WHAT IS BEING ASKED
Scan the lines below; pull out those with "inside".

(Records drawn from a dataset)
>>>

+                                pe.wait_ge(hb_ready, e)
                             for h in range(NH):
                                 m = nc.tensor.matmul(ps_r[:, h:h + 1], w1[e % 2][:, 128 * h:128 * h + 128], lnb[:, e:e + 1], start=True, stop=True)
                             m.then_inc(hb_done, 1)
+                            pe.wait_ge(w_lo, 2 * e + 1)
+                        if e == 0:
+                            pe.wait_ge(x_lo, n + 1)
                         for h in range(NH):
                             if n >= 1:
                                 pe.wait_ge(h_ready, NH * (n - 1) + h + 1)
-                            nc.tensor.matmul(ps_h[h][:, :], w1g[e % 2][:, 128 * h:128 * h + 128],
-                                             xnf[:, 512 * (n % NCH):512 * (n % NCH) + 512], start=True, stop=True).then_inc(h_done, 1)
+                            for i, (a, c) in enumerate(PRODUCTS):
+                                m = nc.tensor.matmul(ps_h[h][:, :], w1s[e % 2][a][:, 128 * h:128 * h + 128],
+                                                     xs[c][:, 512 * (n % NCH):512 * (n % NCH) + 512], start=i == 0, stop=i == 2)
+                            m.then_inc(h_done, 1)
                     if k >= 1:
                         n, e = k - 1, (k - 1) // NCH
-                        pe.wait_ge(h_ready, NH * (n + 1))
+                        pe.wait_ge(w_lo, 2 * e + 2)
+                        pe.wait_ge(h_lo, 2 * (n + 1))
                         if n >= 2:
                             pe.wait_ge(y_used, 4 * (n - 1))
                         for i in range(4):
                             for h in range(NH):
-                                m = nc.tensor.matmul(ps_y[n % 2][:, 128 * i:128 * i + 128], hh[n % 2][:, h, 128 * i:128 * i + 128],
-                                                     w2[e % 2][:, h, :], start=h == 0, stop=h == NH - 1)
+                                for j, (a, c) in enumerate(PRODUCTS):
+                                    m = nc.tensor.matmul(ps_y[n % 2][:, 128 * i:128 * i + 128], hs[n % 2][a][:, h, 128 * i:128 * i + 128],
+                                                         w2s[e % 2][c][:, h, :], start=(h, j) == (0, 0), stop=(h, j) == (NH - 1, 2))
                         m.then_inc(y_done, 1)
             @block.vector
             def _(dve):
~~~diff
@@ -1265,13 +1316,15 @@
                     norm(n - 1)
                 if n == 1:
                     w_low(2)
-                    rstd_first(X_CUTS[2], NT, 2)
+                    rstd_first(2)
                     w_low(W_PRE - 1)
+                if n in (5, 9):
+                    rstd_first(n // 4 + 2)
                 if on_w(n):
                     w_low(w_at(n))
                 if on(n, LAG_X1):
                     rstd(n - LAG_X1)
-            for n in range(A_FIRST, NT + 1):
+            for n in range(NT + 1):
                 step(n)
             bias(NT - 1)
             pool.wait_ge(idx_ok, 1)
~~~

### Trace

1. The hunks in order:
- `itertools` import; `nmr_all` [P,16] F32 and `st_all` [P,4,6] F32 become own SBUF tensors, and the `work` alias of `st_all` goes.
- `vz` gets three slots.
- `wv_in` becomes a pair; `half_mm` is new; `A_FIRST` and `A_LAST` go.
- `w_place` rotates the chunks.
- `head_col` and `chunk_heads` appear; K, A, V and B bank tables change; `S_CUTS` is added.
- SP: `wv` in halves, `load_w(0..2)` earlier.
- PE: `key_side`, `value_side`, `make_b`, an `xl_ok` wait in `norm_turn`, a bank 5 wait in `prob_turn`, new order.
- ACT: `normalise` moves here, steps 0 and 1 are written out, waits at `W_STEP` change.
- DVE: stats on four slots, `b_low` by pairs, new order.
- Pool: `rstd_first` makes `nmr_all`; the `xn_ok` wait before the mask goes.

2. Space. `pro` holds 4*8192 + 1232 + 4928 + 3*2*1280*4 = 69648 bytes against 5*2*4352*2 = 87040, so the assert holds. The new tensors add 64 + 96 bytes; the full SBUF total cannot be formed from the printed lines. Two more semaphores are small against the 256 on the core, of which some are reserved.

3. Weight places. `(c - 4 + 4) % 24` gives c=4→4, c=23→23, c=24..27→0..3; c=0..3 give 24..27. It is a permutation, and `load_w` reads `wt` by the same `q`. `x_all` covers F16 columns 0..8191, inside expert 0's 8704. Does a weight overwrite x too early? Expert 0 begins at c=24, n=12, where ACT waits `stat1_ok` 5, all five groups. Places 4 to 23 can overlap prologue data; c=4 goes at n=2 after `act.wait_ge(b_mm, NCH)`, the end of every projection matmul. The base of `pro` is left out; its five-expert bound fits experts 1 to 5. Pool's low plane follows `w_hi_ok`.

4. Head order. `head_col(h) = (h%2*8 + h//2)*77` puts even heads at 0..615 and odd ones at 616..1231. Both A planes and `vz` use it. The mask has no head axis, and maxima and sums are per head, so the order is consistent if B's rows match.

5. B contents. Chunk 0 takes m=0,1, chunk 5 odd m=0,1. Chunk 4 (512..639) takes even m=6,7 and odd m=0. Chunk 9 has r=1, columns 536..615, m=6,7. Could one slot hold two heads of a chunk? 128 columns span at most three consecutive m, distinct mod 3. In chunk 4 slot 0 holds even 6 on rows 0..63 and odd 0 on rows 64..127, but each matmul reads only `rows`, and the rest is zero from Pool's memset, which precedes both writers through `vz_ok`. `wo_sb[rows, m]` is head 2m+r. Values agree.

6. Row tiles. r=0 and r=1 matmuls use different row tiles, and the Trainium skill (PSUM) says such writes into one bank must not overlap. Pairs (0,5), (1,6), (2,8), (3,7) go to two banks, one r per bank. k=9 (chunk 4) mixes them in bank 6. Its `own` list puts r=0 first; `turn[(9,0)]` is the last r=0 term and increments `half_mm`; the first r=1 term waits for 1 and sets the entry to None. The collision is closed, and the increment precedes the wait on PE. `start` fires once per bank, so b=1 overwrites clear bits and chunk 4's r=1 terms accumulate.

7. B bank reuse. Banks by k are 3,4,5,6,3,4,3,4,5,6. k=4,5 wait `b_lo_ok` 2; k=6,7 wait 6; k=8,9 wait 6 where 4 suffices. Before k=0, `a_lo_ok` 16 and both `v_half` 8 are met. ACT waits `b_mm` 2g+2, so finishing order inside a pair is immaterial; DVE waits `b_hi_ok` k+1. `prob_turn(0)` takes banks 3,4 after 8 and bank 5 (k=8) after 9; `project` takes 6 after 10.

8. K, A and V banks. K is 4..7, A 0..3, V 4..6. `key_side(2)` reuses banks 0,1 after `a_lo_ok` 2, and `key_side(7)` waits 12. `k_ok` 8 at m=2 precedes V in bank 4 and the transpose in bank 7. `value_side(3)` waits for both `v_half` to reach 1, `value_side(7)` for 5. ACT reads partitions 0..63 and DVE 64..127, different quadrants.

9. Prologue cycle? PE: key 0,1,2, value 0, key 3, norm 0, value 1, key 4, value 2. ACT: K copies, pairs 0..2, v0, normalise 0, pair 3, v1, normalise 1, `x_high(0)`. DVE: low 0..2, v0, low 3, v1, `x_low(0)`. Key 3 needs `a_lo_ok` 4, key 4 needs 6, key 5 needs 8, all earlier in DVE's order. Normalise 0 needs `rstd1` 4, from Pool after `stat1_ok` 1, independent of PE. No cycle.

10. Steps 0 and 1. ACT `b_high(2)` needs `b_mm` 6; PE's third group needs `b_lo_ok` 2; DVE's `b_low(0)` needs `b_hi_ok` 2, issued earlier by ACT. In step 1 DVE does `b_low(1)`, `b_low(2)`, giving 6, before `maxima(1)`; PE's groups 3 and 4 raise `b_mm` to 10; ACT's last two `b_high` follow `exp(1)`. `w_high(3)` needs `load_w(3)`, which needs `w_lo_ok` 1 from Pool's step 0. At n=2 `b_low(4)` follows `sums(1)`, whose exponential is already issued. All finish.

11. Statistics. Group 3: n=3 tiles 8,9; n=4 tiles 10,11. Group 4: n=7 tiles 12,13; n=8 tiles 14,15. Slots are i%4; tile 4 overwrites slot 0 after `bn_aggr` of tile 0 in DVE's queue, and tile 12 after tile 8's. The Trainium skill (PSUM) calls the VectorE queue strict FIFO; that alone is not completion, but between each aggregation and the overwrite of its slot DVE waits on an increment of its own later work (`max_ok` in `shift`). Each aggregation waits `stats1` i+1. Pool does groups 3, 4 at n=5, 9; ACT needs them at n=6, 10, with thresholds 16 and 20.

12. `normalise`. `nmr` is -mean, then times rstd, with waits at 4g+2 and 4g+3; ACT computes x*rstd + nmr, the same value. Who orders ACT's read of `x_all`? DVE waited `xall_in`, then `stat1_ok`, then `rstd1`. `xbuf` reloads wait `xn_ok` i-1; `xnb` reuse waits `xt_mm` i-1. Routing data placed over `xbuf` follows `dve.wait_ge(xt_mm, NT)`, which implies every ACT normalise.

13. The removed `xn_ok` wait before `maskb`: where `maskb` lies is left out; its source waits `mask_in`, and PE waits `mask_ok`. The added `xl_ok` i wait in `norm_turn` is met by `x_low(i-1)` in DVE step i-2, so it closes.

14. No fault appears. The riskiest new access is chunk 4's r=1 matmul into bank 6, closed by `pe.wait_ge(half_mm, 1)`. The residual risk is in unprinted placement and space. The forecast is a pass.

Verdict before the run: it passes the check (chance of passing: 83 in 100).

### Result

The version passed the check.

<<<

RESULT
3. Weight places. `(c - 4 + 4) % 24` gives c=4→4, c=23→23, c=24..27→0..3; c=0..3 give 24..27. It is a permutation, and `load_w` reads `wt` by the same `q`. `x_all` covers F16 columns 0..8191, inside expert 0's 8704. Does a weight overwrite x too early? Expert 0 begins at c=24, n=12, where ACT waits `stat1_ok` 5, all five groups. Places 4 to 23 can overlap prologue data; c=4 goes at n=2 after `act.wait_ge(b_mm, NCH)`, the end of every projection matmul. The base of `pro` is left out; its five-expert bound fits experts 1 to 5. Pool's low plane follows `w_hi_ok`.
7. B bank reuse. Banks by k are 3,4,5,6,3,4,3,4,5,6. k=4,5 wait `b_lo_ok` 2; k=6,7 wait 6; k=8,9 wait 6 where 4 suffices. Before k=0, `a_lo_ok` 16 and both `v_half` 8 are met. ACT waits `b_mm` 2g+2, so finishing order inside a pair is immaterial; DVE waits `b_hi_ok` k+1. `prob_turn(0)` takes banks 3,4 after 8 and bank 5 (k=8) after 9; `project` takes 6 after 10.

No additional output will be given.